Suppose the typewriter has 50 keys, and the word to be typed is banana. If the keys are pressed randomly and independently, it means that each key has an equal chance of being pressed. Then, the chance that the first letter typed is 'b' is 1/50, and the chance that the second letter typed is a is also 1/50, and so on. Therefore, the chance of the first six letters spelling banana is

$(1/50) × (1/50) × (1/50) × (1/50) × (1/50) × (1/50) = (1/50)^6 = 1/15
625 000 000 $
, less than one in 15 billion, but not zero.

From the above, the chance of not typing banana in a given block of 6 letters is $1 − (1/50)^6$. Because each block is typed independently, the chance $X_n$ of not typing banana in any of the first n blocks of 6 letters is

${\displaystyle X_{n}=\left(1-{\frac {1}{50^{6}}}\right)^{n}.}$

Assume [a-z] represents a letter that to be randomly chose from 50 possible letters and symbols.

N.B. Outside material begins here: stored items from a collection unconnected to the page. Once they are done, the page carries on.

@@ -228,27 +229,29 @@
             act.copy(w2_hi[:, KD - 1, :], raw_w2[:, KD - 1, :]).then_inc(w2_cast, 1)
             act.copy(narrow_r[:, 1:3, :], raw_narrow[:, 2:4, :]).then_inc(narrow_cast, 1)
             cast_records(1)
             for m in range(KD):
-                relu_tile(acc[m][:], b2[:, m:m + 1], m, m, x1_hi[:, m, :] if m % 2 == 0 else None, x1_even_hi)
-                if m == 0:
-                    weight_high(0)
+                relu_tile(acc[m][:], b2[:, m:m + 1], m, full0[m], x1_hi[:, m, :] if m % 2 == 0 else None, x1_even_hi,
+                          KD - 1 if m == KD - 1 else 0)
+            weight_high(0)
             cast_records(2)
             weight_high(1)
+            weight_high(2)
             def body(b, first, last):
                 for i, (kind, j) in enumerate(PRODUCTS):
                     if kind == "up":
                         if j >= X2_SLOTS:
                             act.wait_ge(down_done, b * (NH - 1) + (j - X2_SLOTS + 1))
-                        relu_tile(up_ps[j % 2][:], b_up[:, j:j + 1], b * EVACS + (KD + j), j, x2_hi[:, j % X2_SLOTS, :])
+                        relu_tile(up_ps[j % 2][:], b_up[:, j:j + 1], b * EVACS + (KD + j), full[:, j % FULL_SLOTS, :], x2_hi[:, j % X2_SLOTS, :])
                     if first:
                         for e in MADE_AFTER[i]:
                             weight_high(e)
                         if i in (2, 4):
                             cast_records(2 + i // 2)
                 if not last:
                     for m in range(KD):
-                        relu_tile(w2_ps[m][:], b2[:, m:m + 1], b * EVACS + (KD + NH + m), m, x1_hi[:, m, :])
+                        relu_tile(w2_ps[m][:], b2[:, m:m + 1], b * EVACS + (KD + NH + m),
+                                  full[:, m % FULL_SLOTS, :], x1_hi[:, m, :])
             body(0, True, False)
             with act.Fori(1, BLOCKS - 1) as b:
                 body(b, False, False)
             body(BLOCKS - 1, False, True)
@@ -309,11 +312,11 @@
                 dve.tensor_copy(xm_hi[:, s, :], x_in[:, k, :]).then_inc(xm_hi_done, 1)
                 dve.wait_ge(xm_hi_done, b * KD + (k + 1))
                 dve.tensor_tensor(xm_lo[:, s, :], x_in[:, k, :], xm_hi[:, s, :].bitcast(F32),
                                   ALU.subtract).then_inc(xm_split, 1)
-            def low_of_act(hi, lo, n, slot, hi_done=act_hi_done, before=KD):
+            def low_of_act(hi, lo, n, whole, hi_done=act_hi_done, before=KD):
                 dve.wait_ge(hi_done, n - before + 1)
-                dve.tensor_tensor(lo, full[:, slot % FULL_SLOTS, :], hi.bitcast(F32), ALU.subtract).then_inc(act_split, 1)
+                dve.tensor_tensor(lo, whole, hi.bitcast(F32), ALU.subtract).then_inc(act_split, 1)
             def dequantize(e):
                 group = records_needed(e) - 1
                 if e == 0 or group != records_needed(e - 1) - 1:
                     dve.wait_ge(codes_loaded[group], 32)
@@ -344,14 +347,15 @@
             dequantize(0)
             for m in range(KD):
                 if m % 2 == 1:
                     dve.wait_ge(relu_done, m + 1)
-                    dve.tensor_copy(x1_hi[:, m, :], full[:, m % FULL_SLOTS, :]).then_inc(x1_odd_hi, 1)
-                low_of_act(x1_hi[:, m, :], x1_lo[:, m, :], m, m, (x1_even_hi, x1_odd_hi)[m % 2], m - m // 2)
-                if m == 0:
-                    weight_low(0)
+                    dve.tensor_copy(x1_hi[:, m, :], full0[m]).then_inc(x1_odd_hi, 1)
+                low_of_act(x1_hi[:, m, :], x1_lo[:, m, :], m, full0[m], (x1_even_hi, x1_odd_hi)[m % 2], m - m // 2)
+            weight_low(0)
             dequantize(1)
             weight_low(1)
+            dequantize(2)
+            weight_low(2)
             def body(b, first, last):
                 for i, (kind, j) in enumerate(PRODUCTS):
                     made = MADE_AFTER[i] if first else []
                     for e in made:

And then the sequence sequence_6_letters = ([a-z],[a-z],[a-z],[a-z],[a-z],[a-z]) represents a block of 6 letters.

what is the form of any of the first n blocks of 6 letters in this representation?

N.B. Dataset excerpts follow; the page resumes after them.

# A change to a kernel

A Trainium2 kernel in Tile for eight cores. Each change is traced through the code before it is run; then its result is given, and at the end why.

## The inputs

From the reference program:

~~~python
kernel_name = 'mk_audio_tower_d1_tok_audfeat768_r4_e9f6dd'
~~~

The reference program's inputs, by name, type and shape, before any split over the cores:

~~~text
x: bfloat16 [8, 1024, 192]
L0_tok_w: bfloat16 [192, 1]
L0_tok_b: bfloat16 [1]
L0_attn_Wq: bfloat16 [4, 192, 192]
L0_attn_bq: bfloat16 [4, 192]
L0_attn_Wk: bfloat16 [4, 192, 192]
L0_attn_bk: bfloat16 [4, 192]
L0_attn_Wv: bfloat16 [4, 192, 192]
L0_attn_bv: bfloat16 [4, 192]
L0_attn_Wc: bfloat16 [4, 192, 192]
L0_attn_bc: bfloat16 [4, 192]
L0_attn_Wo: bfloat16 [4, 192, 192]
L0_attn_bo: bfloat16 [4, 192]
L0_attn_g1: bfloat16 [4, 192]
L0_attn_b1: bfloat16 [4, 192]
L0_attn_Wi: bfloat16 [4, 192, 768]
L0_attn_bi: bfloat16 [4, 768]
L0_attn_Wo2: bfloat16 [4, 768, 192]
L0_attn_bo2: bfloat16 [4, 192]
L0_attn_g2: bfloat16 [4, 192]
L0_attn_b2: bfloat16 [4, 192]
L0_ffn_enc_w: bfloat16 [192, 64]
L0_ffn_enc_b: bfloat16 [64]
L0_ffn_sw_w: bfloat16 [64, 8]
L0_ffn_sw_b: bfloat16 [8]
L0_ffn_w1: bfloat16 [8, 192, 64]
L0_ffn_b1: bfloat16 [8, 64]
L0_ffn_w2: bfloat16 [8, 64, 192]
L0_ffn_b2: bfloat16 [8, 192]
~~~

I guess 2 blocks of 6 letters could be (sequence_6_letters, sequence_6_letters) = (([a-z],[a-z],[a-z],[a-z],[a-z],[a-z]),([a-z],[a-z],[a-z],[a-z],[a-z],[a-z])), that is, a 12 successive letters.

What I cannot imagine is any of the first n blocks of 6 letters, what does that mean?

Note: What I highlight is the "any of the first" part other than "n blocks" part 🙂

Can anyone give an example (in [a-z] representation or any other easy-to-understand representation) to illustrate it?

Best Answer

They divide the text into blocks of $6$ letters and look if each block contains 'banana'. This is to avoid correlations. The first $6n$ letters produce the first $n$ blocks. If the first letter typed is 'c' we already know the first block will not contain 'banana'. We then ignore the next five characters and ask if the next six characters are 'banana'. This will not count a string that starts with 'cbananazzzzz' as a success for typing 'banana', but it doesn't matter to the argument. $X_n$ counts the probability that the first $6n$ characters typed do not have an instance of 'banana' where the $b$ starts in a position $1 \bmod 6$.